KQEQ
- Fresno, California; United States;
- Broadcast area: Fresno area
- Frequency: 1210 kHz

Programming
- Format: South Asian

Ownership
- Owner: Charanjit Singh Batth; (Akal Broadcasting Corporation);

History
- First air date: 1962
- Former call signs: KLIP (1962–1989); KRGO (1989–1995);

Technical information
- Licensing authority: FCC
- Facility ID: 33252
- Class: B
- Power: 5,000 watts (day); 370 watts (night);
- Transmitter coordinates: 36°46′13.8″N 119°55′23.5″W﻿ / ﻿36.770500°N 119.923194°W (day); 36°39′36.8″N 119°41′4.5″W﻿ / ﻿36.660222°N 119.684583°W (night);

Links
- Public license information: Public file; LMS;
- Website: radiopunjab.ca

= KQEQ =

Radio station in Fowler, California

KQEQ (1210 AM) is a South Asian radio station licensed to Fowler, California, United States, and serving the Fresno area.
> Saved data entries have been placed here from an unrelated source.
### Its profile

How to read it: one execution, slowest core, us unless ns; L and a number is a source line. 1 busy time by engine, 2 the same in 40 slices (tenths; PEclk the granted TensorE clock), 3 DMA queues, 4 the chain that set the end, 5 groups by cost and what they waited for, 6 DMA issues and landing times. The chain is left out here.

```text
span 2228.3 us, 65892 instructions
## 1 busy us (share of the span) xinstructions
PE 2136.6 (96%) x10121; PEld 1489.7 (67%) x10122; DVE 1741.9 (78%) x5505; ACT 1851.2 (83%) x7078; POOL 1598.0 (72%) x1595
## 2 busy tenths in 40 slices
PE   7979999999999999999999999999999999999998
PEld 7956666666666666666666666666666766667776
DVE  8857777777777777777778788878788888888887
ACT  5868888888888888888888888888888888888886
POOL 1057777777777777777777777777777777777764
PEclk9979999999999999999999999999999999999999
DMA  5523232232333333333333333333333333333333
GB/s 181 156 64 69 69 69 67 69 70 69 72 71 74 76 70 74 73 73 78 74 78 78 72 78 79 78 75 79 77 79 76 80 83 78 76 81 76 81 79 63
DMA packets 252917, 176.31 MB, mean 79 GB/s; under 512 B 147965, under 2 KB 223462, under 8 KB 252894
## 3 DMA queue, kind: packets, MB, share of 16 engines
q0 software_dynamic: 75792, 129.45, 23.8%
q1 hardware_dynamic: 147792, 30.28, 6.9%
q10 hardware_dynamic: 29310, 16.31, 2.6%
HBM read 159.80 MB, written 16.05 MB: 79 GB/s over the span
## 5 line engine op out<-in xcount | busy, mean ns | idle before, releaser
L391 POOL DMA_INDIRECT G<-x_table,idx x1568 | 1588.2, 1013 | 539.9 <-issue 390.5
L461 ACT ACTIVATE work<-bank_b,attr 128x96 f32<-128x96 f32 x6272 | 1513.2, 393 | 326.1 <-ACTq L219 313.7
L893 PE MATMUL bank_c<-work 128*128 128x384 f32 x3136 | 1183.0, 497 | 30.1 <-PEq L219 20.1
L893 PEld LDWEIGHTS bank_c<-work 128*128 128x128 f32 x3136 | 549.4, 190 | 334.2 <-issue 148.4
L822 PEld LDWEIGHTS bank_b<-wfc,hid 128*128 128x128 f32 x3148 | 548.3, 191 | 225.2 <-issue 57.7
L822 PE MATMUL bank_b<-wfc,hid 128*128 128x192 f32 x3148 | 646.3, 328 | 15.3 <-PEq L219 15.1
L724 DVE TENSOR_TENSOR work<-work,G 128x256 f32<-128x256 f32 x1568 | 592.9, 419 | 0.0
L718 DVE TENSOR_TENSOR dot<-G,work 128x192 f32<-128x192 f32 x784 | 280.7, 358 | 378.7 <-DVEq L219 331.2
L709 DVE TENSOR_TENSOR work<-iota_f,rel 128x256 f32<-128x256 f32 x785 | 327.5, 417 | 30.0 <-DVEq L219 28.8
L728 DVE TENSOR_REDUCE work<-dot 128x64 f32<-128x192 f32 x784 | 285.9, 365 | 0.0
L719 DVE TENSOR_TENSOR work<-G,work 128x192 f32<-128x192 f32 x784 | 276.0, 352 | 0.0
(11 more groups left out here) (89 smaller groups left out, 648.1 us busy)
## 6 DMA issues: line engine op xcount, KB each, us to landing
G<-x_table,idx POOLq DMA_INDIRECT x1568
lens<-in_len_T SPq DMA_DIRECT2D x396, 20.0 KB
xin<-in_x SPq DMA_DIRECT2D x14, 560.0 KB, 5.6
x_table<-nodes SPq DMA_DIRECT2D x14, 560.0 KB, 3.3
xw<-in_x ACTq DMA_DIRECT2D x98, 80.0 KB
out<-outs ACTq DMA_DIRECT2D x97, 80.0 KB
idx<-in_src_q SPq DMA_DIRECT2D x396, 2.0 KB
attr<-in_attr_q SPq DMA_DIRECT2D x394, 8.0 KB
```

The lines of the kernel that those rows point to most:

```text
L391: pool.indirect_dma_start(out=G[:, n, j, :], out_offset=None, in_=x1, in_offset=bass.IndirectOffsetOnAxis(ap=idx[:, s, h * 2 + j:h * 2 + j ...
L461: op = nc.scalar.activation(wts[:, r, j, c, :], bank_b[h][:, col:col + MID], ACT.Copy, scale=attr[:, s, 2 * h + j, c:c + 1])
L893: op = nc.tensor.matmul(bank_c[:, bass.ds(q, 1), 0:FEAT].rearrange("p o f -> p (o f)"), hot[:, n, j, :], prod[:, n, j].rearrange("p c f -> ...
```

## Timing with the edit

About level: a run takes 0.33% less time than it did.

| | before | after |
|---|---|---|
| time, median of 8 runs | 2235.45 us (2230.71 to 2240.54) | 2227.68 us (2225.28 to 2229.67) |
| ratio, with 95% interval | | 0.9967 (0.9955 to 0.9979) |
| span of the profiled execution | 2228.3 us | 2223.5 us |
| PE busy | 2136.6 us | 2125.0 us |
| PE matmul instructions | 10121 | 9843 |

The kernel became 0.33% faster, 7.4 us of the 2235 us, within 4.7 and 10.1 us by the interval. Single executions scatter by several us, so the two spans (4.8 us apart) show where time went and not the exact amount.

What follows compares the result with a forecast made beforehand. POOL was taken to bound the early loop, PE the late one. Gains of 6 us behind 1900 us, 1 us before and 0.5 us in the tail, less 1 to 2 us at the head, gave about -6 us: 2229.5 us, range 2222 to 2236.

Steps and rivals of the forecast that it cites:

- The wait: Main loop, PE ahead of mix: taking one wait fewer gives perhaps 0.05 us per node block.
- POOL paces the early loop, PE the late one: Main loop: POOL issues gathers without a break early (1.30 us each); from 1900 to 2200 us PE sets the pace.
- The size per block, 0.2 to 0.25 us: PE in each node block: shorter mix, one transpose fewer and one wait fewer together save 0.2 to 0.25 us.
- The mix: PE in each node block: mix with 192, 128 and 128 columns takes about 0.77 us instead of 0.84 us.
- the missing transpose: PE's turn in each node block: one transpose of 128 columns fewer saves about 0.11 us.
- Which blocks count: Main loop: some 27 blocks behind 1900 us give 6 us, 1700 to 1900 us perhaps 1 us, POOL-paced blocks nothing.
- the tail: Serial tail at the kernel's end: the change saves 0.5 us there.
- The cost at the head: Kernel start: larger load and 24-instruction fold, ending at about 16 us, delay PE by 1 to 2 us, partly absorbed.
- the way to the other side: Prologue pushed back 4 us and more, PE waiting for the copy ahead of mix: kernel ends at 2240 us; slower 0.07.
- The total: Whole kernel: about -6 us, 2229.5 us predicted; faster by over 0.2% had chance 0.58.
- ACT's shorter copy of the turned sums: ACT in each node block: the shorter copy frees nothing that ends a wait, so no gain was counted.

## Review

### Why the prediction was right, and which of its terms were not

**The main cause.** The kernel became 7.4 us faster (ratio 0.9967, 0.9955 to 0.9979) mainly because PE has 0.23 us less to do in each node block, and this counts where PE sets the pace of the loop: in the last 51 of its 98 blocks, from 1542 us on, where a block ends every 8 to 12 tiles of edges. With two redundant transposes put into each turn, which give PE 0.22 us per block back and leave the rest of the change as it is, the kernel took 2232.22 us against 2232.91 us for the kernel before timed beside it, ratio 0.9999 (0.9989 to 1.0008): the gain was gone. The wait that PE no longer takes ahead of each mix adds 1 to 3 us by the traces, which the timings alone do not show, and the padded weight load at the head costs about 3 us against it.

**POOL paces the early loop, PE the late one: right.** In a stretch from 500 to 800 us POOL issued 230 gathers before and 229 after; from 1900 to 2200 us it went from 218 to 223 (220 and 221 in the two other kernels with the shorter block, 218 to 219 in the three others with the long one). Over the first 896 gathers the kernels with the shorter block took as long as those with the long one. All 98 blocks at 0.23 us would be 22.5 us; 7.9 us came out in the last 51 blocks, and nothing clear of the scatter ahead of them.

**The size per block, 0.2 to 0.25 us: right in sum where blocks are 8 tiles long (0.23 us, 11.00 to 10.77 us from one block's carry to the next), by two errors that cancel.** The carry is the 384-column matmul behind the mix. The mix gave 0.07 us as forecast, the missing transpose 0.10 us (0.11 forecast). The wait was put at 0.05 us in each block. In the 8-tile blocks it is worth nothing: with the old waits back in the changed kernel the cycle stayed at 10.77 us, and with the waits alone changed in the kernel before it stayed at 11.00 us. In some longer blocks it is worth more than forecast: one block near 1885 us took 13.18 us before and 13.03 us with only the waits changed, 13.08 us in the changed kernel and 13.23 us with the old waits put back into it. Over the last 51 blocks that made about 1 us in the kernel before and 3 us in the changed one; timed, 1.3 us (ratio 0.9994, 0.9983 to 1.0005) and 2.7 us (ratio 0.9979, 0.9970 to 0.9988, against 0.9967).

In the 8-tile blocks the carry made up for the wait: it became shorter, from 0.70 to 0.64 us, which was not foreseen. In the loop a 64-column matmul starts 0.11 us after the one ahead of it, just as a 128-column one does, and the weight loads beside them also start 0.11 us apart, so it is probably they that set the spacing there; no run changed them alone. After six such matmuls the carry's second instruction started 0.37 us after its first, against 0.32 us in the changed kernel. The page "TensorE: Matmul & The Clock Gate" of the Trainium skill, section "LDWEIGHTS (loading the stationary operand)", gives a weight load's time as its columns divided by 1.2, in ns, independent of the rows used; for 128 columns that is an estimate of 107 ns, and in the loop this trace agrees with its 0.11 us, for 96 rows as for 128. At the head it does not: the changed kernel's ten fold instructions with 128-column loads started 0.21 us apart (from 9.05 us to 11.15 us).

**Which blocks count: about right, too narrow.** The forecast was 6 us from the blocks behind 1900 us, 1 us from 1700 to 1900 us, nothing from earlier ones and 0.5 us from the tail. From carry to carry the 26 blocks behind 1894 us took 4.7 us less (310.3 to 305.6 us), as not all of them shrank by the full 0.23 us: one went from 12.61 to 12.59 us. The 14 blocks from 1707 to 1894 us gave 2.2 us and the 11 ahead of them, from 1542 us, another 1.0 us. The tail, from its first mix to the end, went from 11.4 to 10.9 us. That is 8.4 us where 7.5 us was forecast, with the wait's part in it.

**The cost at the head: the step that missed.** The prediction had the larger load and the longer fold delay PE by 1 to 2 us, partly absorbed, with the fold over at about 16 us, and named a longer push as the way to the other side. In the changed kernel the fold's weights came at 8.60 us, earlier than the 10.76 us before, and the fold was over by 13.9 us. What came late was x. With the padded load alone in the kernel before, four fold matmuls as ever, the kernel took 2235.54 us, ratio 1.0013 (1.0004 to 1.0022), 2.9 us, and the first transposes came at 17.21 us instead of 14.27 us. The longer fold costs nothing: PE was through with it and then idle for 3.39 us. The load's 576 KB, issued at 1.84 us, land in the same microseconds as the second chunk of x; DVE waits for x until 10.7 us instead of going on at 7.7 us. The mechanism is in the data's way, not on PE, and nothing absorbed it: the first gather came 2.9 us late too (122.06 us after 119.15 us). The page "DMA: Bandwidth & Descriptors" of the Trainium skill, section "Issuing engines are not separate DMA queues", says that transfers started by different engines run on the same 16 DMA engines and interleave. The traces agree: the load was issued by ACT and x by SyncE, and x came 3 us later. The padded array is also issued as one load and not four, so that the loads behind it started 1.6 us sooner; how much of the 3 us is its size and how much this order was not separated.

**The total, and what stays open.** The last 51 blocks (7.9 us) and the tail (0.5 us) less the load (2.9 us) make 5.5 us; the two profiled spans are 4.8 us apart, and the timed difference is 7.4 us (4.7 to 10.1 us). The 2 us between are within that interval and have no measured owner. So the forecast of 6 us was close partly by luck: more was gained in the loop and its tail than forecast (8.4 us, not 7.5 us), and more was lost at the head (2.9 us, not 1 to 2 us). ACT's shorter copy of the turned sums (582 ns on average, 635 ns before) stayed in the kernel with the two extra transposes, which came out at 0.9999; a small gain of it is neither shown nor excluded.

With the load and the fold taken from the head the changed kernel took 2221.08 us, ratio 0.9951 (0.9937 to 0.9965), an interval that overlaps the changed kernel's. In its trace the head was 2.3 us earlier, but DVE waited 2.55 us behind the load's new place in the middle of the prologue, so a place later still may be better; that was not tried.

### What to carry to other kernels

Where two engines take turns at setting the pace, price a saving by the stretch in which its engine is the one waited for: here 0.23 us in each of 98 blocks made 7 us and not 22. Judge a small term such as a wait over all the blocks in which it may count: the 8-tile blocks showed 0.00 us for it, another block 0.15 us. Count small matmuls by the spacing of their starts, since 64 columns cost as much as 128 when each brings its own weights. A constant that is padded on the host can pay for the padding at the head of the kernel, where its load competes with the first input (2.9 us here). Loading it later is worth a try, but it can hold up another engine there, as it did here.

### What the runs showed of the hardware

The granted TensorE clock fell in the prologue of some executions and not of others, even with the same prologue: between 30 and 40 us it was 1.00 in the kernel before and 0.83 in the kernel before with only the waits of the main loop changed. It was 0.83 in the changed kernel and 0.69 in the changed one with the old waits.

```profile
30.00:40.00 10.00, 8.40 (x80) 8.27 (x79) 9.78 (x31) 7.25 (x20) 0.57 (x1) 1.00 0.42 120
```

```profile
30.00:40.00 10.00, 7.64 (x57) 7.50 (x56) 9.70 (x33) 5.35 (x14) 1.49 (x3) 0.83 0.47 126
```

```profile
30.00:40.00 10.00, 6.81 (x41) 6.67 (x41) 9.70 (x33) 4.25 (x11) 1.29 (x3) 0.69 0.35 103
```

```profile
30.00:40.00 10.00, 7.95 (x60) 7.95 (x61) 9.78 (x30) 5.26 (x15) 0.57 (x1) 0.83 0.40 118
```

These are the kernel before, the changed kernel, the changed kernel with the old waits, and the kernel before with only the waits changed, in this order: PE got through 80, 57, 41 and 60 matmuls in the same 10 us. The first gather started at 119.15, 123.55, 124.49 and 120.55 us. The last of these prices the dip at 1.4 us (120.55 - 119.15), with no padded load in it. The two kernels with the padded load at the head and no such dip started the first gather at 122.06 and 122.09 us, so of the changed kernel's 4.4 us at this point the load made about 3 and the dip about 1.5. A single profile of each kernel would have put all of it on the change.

The station focuses on the local Indian and Pakistani communities, calling itself "Radio Punjab." On May 27, 2015, Spice Radio purchased the station from RAK Communications for $750,000. The purchase was consummated on November 25, 2015.

==History==
The station went on the air as KLIP in 1962. It broadcast on 1220 kHz after KRDU moved to 1130. Morris Mindel owned the station until his 1977 death; two years later, his estate sold the station to Frontier Communications, Inc. The call letters were changed to KRGO on March 20, 1989. On April 1, 1995, the station changed its call sign to KQEQ. The Hmong Radio (New Wave Broadcasting) Laotian language and Hmong language programming to serve America's largest Hmong and Laotian community. In September 2010, it was announced on the radio that the station was going to change to KGED 1680 AM in order to reach Hmong residents of Bakersfield and San Francisco more easily. From 2013–present KQEQ was a Spanish Christian format called Radio Guadalupe La Misionera 1210 AM.